The original email was ironically from an anti-phishing training programme, with a link to training on a Moodle webpage. It followed a spate of phishing attempts on Lancaster students, with the aim of teaching students to better protect their own personal data. Despite a disclaimer on the original and genuine anti-phishing email, many students believed that it itself comprised a phishing attempt.
Attached to the email was a text file containing a link to Lancaster’s mailing list service, allowing students to see which mailing lists they are currently part of, as well as the message archives of the emails sent using the list.
Because of the open nature of the email list, massive reply all conversations swiftly took hold, with hundreds of emails sent before the threads were closed. Many of these emails were complaints about people choosing to reply all, while other students took the opportunity to plug their social media pages.
There were multiple mailing lists, which were suspended within half an hour of the sending of the first email. Lancaster’s Information, Systems and Services department (ISS) released the following statement:
“An issue with student research mailing lists relating to phishing training has resulted in students receiving multiple emails. We have taken immediate steps to suspend the lists, so these emails and responses to them should soon stop arriving in inboxes. We’re liaising with the list owners to investigate the cause of the issue, and apologise for the problems this has caused.”

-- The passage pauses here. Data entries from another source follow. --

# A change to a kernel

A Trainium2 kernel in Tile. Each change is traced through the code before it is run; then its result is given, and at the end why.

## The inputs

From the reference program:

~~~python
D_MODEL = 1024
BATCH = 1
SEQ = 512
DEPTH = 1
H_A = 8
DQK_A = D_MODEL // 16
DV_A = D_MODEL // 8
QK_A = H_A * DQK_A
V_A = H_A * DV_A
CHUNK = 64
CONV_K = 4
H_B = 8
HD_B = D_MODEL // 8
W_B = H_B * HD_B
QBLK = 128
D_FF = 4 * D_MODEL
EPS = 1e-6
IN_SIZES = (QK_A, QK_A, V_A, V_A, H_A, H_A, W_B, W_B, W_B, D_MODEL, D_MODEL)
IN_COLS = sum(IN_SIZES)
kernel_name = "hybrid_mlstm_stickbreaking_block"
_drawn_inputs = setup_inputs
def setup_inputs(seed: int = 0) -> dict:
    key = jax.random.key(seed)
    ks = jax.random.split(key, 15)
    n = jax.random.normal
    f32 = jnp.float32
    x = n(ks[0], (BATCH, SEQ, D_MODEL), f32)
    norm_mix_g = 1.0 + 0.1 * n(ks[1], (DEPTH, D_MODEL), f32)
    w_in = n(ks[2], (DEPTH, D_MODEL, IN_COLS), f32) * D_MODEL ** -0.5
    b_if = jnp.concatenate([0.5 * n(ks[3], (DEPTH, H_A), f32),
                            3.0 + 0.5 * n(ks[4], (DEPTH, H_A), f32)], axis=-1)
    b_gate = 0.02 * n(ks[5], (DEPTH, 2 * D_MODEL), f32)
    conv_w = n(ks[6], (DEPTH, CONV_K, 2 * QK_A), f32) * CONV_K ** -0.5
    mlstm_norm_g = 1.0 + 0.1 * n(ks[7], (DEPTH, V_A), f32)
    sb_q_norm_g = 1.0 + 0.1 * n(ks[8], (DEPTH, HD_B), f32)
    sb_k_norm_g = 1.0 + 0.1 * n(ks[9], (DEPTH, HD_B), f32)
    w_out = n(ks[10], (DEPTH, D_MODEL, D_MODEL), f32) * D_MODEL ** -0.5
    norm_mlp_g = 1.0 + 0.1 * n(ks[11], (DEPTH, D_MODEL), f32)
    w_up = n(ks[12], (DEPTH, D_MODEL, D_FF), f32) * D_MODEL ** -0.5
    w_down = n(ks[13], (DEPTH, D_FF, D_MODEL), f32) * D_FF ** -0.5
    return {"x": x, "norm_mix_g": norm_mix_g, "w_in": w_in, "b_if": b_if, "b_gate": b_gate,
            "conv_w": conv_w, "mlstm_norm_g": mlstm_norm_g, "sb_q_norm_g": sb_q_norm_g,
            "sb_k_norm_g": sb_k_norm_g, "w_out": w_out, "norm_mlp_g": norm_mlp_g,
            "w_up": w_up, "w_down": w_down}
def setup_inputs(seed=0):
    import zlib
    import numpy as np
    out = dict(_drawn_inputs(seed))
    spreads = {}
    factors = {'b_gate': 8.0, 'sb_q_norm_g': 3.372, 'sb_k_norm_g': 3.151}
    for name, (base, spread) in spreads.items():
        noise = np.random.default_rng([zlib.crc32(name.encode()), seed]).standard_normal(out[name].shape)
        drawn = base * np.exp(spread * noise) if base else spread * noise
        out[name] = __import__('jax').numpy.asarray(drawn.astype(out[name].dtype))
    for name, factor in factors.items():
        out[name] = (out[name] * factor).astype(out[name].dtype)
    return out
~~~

A spokesperson for the university apologised, and denied that the breach could amount to a breach of GDPR regulations, the new European data-protection act that can enforce fines of up to £20 million on offending bodies:
“Students were emailed on Thursday as part of a legitimate research project designed to raise student awareness of the problem of phishing and promote training.”
“A technical error resulted in students being able to respond to all recipients of the email. The University’s data protection officer has been made aware of this issue, however as no personal data has been disclosed in the emails we can confirm that there has been no breach of student personal data or the General Data Protection Regulation(GDPR).”
“We took immediate steps to suspend the email once the error was reported and we are investigating the cause. We apologise for the inconvenience this has caused.”